■ Exercise instructions:
Go through the data below and return each line containing the word "bass".

■ Data for this task:
_ _ _ _ _ _ _

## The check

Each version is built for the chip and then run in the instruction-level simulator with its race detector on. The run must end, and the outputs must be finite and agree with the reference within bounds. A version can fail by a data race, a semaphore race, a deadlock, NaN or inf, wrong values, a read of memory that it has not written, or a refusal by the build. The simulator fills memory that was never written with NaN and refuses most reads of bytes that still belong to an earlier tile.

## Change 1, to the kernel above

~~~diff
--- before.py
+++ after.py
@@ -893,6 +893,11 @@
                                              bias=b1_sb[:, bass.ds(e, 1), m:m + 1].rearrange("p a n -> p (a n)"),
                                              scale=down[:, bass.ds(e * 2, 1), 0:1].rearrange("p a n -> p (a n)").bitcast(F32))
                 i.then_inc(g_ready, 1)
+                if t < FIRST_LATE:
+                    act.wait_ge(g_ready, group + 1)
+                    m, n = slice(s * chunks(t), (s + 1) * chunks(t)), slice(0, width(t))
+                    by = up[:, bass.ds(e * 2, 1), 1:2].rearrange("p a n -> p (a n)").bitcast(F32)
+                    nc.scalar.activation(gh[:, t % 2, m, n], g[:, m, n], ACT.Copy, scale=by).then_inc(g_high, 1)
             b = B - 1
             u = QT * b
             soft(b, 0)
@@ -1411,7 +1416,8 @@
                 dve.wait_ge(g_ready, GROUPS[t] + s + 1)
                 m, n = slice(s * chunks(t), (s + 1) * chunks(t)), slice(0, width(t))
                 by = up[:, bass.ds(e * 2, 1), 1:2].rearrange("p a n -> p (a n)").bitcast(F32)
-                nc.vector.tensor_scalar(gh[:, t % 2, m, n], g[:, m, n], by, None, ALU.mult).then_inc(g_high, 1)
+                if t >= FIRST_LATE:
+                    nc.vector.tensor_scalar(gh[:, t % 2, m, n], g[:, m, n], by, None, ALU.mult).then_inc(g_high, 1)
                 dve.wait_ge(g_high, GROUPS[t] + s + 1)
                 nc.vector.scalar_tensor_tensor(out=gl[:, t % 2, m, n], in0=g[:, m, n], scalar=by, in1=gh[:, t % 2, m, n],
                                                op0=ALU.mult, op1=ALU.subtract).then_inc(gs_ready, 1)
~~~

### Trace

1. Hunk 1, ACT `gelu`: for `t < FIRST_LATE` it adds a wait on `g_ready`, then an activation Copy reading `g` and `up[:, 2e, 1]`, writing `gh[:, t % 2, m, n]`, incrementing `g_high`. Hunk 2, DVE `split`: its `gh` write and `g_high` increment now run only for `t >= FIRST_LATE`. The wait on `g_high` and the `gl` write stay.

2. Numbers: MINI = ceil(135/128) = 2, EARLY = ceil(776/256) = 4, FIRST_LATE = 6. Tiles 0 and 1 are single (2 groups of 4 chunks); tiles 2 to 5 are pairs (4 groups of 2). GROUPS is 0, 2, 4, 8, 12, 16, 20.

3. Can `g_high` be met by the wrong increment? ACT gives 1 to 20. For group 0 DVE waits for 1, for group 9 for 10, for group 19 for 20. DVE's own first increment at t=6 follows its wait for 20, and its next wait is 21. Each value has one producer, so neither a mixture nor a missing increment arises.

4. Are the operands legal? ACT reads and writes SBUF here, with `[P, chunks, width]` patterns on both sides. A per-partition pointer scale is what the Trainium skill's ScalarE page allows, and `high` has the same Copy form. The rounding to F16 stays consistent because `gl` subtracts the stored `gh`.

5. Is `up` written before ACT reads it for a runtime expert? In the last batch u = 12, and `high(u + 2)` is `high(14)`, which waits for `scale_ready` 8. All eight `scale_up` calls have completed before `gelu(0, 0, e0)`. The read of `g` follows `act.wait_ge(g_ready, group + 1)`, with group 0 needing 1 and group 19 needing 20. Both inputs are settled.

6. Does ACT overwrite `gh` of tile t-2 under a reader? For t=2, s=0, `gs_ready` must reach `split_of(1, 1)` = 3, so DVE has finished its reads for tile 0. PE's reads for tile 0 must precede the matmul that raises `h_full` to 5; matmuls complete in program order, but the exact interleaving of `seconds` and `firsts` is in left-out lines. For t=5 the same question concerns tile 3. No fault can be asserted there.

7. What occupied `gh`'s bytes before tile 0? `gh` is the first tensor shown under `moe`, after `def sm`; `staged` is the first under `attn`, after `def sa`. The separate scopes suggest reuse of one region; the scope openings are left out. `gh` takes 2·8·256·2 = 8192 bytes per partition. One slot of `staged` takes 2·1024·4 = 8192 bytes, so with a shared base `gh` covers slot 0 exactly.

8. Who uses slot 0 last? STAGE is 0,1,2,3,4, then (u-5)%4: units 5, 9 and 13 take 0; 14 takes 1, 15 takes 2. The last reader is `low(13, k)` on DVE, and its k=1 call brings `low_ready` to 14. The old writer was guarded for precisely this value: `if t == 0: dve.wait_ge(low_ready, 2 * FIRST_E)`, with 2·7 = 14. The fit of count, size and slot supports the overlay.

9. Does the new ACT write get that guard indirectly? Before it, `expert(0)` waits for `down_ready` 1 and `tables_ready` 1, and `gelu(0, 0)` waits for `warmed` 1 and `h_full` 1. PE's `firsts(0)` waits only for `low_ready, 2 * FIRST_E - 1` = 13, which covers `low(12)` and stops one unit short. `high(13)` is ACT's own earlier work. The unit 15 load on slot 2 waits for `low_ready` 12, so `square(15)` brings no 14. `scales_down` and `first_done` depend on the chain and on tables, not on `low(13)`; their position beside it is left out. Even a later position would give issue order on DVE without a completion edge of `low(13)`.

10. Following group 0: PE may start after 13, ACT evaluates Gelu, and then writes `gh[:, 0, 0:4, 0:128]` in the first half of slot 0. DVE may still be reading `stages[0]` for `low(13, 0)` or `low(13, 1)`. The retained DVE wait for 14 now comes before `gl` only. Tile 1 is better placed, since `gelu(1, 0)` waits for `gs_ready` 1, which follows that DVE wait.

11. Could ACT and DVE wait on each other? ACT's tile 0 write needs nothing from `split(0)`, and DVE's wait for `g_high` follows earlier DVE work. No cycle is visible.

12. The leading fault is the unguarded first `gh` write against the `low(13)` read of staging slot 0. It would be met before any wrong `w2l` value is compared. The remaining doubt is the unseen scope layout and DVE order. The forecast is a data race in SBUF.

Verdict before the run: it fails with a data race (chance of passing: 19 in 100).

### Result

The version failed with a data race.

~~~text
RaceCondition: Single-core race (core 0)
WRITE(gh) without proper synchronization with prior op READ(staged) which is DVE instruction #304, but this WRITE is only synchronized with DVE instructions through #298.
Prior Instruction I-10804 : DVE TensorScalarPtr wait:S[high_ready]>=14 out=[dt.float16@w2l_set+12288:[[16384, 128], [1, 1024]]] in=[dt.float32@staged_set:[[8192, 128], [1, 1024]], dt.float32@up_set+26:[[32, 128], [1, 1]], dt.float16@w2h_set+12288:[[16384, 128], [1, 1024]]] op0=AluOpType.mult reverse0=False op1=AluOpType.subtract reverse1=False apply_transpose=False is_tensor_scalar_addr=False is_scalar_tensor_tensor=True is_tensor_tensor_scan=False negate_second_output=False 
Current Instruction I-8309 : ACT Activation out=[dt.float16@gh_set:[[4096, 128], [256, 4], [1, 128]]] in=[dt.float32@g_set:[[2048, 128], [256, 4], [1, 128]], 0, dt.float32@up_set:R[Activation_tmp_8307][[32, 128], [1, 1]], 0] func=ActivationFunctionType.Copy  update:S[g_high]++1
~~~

_ _ _ _ _ _ _

■ Reply to the exercise:
                                              bias=b1_sb[:, bass.ds(e, 1), m:m + 1].rearrange("p a n -> p (a n)"),
                                              scale=down[:, bass.ds(e * 2, 1), 0:1].rearrange("p a n -> p (a n)").bitcast(F32))
+                    by = up[:, bass.ds(e * 2, 1), 1:2].rearrange("p a n -> p (a n)").bitcast(F32)
                 by = up[:, bass.ds(e * 2, 1), 1:2].rearrange("p a n -> p (a n)").bitcast(F32)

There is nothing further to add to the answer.